But as we went on to discuss the topic more, Mrs. K from the audience brought up an interesting point. She said, "I think we have forgotten an invaluable skill that we, as teachers, need to develop in our students.
This is the skill of being open-minded and accepting of differences." "Different is normal," shouted another gentleman from the group. Coincidentally, this was also a common theme in the morning’s keynote speech by Wade Davis.

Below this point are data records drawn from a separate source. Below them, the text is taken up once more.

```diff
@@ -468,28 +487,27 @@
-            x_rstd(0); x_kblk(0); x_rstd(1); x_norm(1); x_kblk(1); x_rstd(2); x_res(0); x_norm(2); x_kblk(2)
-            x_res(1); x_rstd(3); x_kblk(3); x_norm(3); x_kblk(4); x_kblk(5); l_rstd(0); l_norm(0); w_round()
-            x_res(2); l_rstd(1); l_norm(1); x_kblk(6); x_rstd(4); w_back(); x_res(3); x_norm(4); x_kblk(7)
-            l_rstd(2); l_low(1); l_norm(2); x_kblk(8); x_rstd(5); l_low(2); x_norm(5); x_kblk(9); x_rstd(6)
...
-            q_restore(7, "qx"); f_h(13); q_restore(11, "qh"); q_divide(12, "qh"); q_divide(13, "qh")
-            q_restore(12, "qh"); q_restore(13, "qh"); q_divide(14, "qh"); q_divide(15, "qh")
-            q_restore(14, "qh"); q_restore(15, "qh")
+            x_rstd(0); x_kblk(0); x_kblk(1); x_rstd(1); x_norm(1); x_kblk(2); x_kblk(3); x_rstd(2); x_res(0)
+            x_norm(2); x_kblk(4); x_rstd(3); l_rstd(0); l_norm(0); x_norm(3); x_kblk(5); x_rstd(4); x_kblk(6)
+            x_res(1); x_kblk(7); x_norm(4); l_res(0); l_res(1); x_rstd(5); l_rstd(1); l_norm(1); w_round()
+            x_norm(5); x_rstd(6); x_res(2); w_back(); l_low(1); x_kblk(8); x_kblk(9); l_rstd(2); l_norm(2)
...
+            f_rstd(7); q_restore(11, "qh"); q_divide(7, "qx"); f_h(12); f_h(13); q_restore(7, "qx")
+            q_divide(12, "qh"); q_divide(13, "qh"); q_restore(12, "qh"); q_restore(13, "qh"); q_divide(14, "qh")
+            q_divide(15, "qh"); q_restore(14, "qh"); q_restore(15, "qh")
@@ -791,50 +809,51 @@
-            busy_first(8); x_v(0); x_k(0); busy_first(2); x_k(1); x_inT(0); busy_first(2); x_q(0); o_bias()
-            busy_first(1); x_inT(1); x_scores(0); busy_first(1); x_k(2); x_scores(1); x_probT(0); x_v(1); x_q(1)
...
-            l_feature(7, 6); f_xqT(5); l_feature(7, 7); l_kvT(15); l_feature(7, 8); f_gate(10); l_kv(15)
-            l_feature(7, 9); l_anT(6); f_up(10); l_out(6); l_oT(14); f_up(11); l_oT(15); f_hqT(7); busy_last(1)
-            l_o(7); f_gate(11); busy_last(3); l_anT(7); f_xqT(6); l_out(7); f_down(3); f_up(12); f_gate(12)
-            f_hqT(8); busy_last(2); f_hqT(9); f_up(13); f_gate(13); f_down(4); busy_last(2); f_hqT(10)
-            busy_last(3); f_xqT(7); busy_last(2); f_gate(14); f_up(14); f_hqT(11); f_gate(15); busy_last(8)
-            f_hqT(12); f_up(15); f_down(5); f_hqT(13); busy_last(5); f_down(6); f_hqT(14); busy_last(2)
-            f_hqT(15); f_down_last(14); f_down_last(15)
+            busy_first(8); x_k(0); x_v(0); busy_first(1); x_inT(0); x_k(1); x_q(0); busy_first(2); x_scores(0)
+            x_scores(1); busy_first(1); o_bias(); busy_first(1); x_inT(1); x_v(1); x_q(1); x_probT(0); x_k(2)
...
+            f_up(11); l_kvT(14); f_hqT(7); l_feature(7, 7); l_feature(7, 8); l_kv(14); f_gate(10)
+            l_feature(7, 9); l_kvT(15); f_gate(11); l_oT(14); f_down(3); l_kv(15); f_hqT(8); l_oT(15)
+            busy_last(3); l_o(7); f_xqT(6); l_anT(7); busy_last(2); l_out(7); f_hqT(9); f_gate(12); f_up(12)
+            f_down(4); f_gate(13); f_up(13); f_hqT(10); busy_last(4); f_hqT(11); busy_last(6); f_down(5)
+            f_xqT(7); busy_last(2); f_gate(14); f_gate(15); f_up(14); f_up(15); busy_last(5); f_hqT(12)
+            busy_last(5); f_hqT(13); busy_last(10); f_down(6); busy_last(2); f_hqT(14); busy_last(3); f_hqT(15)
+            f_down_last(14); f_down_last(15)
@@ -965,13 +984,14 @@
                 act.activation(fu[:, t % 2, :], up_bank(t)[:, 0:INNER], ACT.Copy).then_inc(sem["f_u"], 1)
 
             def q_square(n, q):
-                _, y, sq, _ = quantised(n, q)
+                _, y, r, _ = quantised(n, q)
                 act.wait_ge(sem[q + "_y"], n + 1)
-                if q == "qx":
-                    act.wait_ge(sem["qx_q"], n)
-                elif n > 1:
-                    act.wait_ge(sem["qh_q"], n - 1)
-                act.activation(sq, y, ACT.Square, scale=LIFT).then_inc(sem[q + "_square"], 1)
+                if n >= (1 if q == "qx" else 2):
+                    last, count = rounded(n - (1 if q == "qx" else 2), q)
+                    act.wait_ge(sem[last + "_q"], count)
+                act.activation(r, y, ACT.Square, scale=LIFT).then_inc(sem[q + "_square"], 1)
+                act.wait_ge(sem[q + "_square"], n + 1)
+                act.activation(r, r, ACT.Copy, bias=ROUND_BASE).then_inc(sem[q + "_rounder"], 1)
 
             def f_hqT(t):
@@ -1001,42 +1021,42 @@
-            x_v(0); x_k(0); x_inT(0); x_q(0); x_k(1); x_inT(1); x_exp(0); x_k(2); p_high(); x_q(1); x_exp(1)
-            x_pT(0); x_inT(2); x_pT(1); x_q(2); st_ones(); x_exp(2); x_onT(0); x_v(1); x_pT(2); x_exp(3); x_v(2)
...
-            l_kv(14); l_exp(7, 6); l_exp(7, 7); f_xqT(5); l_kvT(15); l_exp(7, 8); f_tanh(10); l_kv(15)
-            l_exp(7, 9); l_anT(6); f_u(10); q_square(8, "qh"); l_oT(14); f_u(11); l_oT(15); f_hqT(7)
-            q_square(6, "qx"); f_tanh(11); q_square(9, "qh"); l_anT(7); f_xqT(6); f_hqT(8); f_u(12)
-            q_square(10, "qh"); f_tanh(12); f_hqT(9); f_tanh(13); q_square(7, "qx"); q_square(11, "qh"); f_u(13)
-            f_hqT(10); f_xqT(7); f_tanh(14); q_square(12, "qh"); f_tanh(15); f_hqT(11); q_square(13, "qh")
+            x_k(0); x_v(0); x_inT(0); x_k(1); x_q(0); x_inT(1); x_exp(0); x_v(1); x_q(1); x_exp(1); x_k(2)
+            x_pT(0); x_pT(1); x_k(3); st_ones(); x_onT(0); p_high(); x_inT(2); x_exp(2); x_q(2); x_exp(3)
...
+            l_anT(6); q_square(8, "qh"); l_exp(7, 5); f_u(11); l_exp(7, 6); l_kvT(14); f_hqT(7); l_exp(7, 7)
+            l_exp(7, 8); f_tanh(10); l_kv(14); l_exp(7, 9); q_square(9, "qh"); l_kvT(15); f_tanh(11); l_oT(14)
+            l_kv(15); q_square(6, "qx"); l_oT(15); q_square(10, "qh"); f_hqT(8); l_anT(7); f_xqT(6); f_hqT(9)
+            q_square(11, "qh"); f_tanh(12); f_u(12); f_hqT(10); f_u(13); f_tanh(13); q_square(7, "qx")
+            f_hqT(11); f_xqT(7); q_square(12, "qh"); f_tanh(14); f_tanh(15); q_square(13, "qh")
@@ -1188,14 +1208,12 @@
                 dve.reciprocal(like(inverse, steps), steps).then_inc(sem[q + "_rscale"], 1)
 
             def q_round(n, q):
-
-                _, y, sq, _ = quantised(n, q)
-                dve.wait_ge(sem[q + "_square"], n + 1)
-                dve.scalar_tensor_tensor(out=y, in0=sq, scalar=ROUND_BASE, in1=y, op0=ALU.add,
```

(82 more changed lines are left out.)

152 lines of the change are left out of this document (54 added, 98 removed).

Mrs. K. brings up a good point, and I agree with the fact that being open-minded is becoming increasingly critical as many cultures around the world work and live together. Being closed-minded will increase conflict and ultimately cause failure, not success. But I don’t believe all is lost. When we look at the 21st century skills that Atomic Learning promotes, being open-minded can be infused in several of them. Let’s start with global awareness. As we develop the skill of being globally aware in our students, it should not only be about understanding the happenings in the world, but it should also be about the cultural reasons and background for these happenings. Next, let’s think about digital citizenship. Encouraging students to be more accepting of differences should help in reducing cyberbullying. Finally, let’s think about communication and collaboration. As students learn how to effectively communicate and collaborate with team members of different backgrounds and cultures, we teach them that they need to be open-minded if they hope to function as a productive team.
So here's my challenge to all teachers out there. As you continue to learn of new ways you can incorporate the development of 21st century skills into your curriculum, remember to inject the idea of being open-minded. Only then can we ensure that this 21st century skill is not forgotten.